Sağlık sorunlarının olduğuna dair noter ihbarnamesi gönderilmesi işe gelmeme için geçerli mazeret kabul edilir mi?

Sağlık sorunlarının olduğuna dair noter ihbarnamesi gönderilmesi işe gelmeme için geçerli mazeret kabul edilir mi?

Sağlık sorunlarının olduğuna dair noter ihbarnamesi gönderilmesi işe gelmeme için geçerli mazeret kabul edilir mi?

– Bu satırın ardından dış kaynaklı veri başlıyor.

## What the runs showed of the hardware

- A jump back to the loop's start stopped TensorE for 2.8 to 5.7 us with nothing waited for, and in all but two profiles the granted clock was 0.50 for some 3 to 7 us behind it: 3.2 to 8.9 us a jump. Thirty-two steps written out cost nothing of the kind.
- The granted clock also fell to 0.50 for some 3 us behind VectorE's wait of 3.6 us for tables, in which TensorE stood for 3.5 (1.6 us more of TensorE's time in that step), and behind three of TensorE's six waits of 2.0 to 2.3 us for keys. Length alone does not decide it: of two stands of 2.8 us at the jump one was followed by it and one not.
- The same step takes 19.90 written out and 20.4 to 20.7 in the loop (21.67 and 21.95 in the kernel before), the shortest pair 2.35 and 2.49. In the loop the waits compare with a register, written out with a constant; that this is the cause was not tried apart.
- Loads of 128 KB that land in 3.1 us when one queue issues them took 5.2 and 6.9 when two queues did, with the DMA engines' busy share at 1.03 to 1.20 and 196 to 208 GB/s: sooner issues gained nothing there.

Noterlikten gönderilen ihbarname ile sağlık mazeretini bildirdiği anlaşılan personelin, aralıksız göreve gelmediğinin kabulü mümkün olmadığı gibi, bu yöndeki beyanı karşısında mevcut durum itibariyle mazeretsiz olarak göreve gelmediğinden de bahsedilemiyeceğinden, bu husus araştırılmaksızın adı geçenin müstafi sayılması yolunda tesis olunan dava konusu işlemde belirtilen yönüyle hukuka uyarlık bulunmadığı hakkında.

Danıştay 8. Daire Başkanlığı 2018/2993 E. , 2021/4630 K.

"İçtihat Metni"

T.C.
D A N I Ş T A Y
SEKİZİNCİ DAİRE
Esas No : 2018/2993
Karar No : 2021/4630

TEMYİZ EDEN (DAVALI) : … Üniversitesi Rektörlüğü
VEKİLİ : Av. …

KARŞI TARAF (DAVACI) : …

İSTEMİN KONUSU : … Bölge İdare Mahkemesi … İdari Dava Dairesinin … tarih ve E:…, K:… sayılı kararının temyizen incelenerek bozulması istenilmektedir.

YARGILAMA SÜRECİ :
Dava konusu istem: …………………………. Üniversitesi'ne bağlı … Meslek Yüksek Okulu'nda öğretim görevlisi olarak görev yapan davacının, 15/08/2016-24/08/2016 tarihleri arasında göreve gelmediği gerekçesiyle müstafi sayılmasına dair ........................................ Üniversitesi Rektörlüğü'nün … tarihli işleminin iptali istenilmiştir.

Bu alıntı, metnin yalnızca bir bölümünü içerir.